CNN was unambiguously used for the TV channel for decades now, of course some people are confused when one uses it to mean something else without warning.
I found CNN a bit confusing, even though I did guess it meant Convolutional Neural Net.
Perhaps my pre-caffeine morning brain is overly pedantic but Generative Nets use deconvolutions to generate images from latent codes, so using CNN rather than GAN (Generative Adversarial Network) is a bit confusing in this context.
CNNs are used by VAEs (Variational AutoEncoders, also generative) use convolutions to produce the latent codes and the discriminator (adversarial) part of GAN training uses convolutions.
I think Generative Networks ( or GNNs ;-) ) would perhaps have been clearer.
GANs use transposed convolutions to generate images. I haven’t seen anyone use a true deconvolution operation in deep learning. Not even sure it’s possible to invert the result of a convolutional layer, because it’s lossy.
"Transposed convolution" was called "deconvolution" for a short period of time. The authors apparently weren't aware that "deconvolution" has meant "the inverse problem of recovering a convolved signal" since at least the 70s.
Not really, I just thought that CNN (the news network) uses generated images in their articles. The topic about recognizing them, or even generating them, would make sense in CVPR.
If that were their justification, they wouldn't need to define the acronym in the paper. However, in the introduction section of the actual paper they do define CNN. But they use the acronym 9 times before defining it, which is what's kinda weird.
And the website isn't published in the CVPR, it's published on the internet.
It was drilled into us in university (engineering) that you spell out abbreviations and acronyms on first use, no matter how well known you think it is.
Some cases I've seen lately seem to forgo this not out of ignorance but as a form of eletism/knowledge gate keeping.
The same could be said for my biology education. But it never seems to stop those biologists publishing papers from invocing obscure acroynms and phrases without definition.
> Some cases I've seen lately seem to forgo this not out of ignorance but as a form of elitism/knowledge gate keeping.
It's a natural tendency for ingroups. Nearly any video game forum, or anything else that's full of hobbyists will ultimately contain posts that are absolutely full of acronyms. And they're impenetrable. Bear in mind, I'm not defending this behavior, and certainly not disagreeing with you.

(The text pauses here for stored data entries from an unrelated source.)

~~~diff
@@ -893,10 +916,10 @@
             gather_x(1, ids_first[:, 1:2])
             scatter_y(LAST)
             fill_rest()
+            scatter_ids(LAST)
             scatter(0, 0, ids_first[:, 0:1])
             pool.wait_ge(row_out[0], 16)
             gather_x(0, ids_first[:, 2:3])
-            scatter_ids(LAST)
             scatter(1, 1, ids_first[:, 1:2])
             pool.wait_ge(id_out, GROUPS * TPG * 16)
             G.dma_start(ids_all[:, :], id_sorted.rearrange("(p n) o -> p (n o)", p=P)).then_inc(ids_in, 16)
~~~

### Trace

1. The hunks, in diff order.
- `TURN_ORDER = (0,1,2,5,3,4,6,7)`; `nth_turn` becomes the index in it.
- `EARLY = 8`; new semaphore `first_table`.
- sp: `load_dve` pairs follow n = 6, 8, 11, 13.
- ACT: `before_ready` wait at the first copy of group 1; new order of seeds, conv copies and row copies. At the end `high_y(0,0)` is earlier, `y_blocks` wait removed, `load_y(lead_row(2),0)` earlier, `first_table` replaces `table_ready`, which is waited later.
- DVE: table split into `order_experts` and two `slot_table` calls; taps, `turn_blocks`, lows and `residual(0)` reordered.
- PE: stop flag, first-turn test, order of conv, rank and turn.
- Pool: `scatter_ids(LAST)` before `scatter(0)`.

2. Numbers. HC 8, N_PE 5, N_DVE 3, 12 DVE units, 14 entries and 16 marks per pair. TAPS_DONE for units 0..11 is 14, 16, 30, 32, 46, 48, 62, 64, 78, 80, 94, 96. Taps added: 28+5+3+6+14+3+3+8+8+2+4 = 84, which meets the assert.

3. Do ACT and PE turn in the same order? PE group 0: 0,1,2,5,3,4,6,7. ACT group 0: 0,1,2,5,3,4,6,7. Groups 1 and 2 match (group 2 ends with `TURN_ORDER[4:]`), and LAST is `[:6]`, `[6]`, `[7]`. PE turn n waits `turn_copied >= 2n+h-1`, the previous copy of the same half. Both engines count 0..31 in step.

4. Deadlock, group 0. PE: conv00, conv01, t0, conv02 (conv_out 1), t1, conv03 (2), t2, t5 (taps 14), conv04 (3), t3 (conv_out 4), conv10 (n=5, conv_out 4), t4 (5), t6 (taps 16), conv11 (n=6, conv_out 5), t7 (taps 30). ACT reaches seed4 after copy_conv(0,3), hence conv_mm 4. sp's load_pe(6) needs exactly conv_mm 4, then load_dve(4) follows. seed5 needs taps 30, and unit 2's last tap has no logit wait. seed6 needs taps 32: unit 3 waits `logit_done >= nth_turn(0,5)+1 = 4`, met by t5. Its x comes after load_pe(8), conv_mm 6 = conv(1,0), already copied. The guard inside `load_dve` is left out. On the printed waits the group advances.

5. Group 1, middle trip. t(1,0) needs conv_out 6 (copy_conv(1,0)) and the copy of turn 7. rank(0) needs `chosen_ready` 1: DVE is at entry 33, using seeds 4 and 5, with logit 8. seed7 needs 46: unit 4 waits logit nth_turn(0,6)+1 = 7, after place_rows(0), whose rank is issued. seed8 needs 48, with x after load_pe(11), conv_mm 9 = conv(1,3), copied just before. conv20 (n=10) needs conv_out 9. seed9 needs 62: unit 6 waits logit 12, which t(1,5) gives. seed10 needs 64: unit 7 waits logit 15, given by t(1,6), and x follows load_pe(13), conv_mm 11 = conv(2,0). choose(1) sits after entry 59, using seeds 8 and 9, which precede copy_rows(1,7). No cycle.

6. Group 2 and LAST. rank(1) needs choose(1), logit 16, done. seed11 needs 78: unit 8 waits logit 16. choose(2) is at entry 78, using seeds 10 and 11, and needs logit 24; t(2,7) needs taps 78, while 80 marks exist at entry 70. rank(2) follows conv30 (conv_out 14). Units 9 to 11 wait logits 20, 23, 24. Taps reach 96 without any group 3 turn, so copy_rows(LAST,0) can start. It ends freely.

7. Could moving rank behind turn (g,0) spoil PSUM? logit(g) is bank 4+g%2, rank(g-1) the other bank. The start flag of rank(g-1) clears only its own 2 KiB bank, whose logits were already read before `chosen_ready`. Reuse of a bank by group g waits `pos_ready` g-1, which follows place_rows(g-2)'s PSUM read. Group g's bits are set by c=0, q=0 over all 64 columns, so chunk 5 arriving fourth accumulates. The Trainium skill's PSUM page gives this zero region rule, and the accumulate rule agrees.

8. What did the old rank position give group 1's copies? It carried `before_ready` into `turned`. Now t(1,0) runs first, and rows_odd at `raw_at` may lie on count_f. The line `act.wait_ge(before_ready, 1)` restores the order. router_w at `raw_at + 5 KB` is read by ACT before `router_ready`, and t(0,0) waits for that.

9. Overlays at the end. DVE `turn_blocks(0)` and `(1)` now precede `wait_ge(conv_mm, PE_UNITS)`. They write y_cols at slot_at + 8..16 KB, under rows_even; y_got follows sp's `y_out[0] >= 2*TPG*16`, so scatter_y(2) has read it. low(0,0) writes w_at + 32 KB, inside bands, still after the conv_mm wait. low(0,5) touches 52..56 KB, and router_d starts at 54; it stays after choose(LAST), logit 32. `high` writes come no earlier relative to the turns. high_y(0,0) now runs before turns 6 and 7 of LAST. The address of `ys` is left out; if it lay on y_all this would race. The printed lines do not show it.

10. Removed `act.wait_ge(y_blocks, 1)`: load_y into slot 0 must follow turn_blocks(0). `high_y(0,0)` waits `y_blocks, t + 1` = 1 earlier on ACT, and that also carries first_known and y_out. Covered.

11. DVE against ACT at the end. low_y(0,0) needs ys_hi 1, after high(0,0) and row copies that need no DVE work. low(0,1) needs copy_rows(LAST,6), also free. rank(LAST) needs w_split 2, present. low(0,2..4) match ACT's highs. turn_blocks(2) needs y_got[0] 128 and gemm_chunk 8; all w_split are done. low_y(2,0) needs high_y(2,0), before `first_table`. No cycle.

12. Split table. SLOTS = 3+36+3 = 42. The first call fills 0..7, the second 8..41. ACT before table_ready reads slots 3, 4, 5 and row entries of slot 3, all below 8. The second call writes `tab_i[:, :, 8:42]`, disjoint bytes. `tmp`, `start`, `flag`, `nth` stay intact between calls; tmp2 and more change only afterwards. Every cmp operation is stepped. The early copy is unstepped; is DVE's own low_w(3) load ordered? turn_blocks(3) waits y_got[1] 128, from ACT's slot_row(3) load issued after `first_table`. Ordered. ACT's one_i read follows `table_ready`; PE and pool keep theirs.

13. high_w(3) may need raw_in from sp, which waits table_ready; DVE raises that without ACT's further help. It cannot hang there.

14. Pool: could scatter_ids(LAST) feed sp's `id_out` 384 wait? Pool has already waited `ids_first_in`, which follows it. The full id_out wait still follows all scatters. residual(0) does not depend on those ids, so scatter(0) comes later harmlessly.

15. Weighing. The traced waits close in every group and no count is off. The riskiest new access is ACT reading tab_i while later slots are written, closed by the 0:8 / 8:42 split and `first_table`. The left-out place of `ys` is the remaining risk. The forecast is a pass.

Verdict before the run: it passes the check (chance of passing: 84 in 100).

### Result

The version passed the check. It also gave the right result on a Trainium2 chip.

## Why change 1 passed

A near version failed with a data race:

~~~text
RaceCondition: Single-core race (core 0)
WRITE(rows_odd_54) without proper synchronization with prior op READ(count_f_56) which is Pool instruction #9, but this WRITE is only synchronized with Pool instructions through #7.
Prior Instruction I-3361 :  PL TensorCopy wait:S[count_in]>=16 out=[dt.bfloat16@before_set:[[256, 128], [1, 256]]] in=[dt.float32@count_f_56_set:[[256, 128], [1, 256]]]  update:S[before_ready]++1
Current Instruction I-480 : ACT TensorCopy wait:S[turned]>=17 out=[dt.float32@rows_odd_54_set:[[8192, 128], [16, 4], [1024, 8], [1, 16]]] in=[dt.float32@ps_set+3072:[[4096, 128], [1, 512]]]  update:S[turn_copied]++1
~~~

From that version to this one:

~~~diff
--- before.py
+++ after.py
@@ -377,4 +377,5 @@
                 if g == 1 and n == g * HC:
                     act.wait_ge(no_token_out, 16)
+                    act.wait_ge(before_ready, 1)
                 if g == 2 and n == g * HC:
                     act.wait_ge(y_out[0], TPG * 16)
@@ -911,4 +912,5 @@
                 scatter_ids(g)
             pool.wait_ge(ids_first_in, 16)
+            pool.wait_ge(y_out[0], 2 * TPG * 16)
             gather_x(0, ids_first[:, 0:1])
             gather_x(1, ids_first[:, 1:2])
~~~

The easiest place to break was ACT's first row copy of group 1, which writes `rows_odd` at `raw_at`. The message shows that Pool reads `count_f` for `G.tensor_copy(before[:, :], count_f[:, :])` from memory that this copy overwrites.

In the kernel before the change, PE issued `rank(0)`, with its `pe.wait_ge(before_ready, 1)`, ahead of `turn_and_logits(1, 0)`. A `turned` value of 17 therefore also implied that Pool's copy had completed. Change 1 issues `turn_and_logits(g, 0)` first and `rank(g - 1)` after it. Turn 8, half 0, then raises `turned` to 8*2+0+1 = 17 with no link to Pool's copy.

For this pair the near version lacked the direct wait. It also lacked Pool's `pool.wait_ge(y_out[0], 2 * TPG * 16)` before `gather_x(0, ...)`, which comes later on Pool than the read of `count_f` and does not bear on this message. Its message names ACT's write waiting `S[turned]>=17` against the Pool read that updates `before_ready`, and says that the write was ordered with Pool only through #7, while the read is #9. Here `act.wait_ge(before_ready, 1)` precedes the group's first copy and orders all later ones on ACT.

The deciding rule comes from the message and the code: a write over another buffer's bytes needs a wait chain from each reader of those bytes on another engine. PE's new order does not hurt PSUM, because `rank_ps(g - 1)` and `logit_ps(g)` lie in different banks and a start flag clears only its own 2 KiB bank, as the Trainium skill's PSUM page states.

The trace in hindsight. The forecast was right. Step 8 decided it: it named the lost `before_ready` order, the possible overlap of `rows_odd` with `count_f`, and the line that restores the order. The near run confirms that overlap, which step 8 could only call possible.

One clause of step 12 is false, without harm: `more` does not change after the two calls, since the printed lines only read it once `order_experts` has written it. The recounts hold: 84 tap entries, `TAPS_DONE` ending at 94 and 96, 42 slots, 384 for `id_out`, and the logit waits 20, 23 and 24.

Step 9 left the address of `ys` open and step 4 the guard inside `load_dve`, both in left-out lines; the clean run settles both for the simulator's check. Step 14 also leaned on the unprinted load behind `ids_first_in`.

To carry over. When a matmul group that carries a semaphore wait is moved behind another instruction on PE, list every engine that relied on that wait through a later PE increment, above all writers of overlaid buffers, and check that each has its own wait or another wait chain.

Seriously? You want to be able to join a community you might not be familiar with and understand the lingo/jargon off the bat? Of course people will abbreviate things when the word/phrase is sufficiently long, commonly used, and the abbreviation mutually understood (brb, tldr, OOP, etc.). There is no elitism involved, if you don't understand something either Google it or ask. No reason to act snobbish because people cater the the most common denominator in a community rather than the lowest.
Not exactly, what I'm arguing against is writing something technical, intended to educate non-experts in the field (the experts don't need your report/paper/thing) and then not providing them with the information they need to background research the things you refer to in abbreviations or acronyms.
And I'm not saying this is _my_ solution, this was literally taught to me in engineering first year.
Oh no, I understand your point, no misunderstanding here. It's one of the reasons I keep a technical blog, as an engineer, if I learn the hardest thing I've learned this $timeperiod, I want to share it, as clearly and understandably as I can. I fully support and encourage knowledge sharing, and it hurts just that little bit more when I see it being hoarded.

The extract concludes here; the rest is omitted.